También pregunto si ha acordado previamente el Gobierno con las autonomías aquellos puntos del acuerdo con el Consejo que son competencia de las administraciones autonómicas o si ha comentado previamente al menos con las autonomías dichos puntos.

De igual forma, pregunto a Mato si ha pactado con otras profesiones sanitarias la forma en la que se va a poder hacer realidad el rol del farmacéutico en el seguimiento farmacoterapéutico.

Este seguimiento, para ser efectivo, requiere una coordinación respetuosa con las competencias profesionales y probablemente, un marco normativo concreto.

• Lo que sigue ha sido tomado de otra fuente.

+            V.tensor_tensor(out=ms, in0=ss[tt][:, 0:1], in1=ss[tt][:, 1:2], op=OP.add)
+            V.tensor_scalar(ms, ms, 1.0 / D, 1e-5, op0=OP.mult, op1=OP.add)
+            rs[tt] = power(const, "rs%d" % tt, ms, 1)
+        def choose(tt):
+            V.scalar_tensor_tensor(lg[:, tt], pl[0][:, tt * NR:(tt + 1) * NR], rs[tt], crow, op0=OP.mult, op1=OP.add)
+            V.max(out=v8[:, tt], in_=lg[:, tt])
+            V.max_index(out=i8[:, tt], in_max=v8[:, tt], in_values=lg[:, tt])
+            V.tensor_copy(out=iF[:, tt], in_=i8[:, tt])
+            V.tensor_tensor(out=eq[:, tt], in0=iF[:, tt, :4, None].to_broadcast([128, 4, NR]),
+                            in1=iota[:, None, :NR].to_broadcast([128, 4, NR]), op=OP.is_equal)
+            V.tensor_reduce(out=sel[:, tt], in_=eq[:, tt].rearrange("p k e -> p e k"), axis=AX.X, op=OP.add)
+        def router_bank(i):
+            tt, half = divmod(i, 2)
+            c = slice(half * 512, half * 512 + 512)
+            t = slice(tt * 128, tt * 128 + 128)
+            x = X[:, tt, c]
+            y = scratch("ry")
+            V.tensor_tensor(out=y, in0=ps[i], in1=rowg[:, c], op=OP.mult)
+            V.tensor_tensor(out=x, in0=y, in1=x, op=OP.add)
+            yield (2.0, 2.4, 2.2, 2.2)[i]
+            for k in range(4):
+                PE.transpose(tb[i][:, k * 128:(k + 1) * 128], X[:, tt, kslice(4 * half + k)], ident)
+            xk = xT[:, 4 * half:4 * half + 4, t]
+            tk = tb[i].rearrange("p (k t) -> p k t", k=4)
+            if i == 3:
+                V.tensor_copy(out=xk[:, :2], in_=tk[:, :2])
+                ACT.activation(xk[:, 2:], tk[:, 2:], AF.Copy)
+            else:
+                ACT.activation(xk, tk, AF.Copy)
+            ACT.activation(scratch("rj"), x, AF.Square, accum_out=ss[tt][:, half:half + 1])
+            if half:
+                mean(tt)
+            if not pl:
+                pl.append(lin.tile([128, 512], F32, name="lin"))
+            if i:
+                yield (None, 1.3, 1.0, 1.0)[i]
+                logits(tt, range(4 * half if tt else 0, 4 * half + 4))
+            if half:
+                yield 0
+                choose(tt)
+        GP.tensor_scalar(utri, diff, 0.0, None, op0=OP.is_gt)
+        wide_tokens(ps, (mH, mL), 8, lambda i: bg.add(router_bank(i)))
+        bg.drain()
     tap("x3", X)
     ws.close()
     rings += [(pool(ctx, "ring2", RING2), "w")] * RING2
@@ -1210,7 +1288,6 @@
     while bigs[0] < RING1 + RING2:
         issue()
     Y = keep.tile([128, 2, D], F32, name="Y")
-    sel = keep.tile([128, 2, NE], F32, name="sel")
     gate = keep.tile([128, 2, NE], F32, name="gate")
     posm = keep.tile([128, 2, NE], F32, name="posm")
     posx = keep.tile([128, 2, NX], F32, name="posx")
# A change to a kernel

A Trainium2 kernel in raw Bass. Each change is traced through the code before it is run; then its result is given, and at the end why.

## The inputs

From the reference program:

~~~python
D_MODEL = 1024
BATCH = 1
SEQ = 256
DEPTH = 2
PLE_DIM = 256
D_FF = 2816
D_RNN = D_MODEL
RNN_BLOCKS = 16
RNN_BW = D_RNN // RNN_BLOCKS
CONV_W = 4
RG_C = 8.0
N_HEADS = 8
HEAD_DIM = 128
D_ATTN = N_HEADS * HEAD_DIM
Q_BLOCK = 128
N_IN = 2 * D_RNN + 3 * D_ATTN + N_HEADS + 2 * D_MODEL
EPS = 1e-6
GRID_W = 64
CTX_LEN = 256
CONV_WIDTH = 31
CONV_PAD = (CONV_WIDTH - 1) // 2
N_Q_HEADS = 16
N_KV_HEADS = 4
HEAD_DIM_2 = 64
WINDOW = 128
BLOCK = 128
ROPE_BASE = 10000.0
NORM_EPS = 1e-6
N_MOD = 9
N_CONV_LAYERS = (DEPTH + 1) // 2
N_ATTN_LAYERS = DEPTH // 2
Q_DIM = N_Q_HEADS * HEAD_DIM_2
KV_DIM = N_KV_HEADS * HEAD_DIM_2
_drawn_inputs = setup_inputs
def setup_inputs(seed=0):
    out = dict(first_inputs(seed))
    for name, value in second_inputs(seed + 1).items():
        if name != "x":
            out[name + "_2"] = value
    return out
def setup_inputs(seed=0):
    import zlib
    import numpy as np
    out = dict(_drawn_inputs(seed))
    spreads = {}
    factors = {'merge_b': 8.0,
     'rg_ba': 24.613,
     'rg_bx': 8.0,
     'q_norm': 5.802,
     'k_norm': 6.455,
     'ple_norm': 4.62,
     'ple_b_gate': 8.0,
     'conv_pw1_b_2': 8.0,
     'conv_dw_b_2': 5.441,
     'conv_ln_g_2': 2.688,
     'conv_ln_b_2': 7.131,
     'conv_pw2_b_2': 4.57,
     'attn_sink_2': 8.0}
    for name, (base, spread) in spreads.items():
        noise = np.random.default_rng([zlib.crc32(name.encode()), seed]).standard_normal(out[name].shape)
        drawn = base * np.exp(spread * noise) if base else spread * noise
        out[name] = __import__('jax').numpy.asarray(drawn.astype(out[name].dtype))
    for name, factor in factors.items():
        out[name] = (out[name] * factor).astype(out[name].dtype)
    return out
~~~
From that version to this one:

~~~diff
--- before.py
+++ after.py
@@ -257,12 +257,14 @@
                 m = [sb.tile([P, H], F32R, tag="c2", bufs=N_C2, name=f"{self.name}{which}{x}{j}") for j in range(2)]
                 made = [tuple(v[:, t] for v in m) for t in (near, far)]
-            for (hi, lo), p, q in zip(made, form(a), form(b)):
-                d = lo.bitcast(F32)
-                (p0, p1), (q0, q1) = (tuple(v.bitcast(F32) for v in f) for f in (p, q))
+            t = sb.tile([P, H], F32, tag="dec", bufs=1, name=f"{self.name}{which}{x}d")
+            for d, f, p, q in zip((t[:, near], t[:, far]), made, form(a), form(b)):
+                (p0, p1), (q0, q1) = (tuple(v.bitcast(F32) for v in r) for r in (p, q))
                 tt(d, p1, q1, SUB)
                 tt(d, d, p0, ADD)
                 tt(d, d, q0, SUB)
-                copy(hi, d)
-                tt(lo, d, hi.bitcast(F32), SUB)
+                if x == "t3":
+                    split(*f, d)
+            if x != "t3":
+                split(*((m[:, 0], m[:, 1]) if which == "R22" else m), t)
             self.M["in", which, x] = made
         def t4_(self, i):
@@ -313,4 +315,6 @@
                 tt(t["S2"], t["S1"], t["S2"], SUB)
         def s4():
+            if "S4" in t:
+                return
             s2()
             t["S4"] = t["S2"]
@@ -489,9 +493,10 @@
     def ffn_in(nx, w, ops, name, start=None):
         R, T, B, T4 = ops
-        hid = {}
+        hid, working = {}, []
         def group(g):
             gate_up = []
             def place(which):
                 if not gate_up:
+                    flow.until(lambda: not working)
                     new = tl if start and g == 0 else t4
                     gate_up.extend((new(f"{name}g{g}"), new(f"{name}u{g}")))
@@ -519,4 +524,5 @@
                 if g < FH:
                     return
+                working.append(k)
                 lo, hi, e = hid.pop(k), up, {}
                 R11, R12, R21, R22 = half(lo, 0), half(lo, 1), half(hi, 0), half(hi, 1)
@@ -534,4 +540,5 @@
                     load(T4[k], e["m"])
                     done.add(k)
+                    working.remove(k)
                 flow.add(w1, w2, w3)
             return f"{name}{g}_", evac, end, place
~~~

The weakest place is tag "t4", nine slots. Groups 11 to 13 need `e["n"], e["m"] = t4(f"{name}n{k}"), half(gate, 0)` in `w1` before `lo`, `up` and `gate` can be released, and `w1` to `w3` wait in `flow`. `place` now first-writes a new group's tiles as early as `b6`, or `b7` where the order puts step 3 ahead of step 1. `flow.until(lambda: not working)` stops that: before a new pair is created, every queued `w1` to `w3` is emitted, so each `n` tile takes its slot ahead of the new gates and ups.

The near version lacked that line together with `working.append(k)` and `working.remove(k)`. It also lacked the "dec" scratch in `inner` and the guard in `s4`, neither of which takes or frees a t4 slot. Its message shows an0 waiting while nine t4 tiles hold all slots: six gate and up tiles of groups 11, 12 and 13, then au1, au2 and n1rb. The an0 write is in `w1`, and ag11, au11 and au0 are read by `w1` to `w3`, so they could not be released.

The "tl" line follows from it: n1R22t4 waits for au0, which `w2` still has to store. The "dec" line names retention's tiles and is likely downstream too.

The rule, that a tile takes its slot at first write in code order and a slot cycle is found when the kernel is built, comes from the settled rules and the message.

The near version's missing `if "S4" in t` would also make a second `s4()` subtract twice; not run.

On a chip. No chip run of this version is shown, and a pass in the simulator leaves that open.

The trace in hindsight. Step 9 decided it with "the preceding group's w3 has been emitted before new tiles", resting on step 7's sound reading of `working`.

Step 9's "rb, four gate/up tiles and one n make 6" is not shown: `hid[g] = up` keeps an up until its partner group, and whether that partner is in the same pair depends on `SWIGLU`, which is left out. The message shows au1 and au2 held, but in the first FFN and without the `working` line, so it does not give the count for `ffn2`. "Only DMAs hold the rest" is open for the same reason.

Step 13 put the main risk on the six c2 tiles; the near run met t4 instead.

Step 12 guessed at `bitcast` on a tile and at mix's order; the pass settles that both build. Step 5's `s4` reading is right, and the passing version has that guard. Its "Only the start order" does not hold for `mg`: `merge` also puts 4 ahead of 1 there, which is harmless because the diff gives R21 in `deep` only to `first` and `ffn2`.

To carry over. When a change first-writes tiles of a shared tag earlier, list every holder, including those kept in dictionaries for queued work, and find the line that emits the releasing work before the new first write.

Estas son cuestiones básicas que deben estar aseguradas para hacer posible que los acuerdos no sean papel mojado ni utilicen políticamente a los farmacéuticos españoles y, por el contrario, hacer posible que se puedan cumplir sus objetivos en beneficio de los pacientes y de la profesión.

Yo echo en falta algunas cosas como que figure explícitamente el mantenimiento de la farmacia económicamente comprometida y el mantenimiento del empleo de los adjuntos.

Y echo en falta que en una asistencia farmacéutica supuestamente universal y de calidad no se mencione al paciente que a causa de copago y desfinanciacion sufre barreras de acceso, ya que bien queda excluido o bien queda dificultado el acceso al medicamento en muchas ocasiones. Algo que ven los farmacéuticos en sus farmacias todos los días.

Echo en falta este tipo de cuestiones y otras como la eliminación del Real Decreto Ley 5/2000 y los 8/2010 y 9/2011, que fueron comprometidos por Ana Pastor como responsable de sanidad del PP en la campaña electoral de 2011 ante los presidentes provinciales de colegios en la sede del Consejo General.

Por eso, también he preguntado a Mato por qué esos compromisos no se han hecho realidad en el acuerdo que pomposamente ha presentado la ministra hace unos días junto a Carmen Peña.

No debe ser gratis políticamente incumplir los compromisos, sobre todo cuando no se dan explicaciones de nada de lo olvidado en la acción de Gobierno.

Espero que las respuestas de Mato, si se producen, despejen mis serias dudas de que este nuevo acuerdo no sea de nuevo papel mojado y que no tome el pelo a la profesión farmacéutica de España.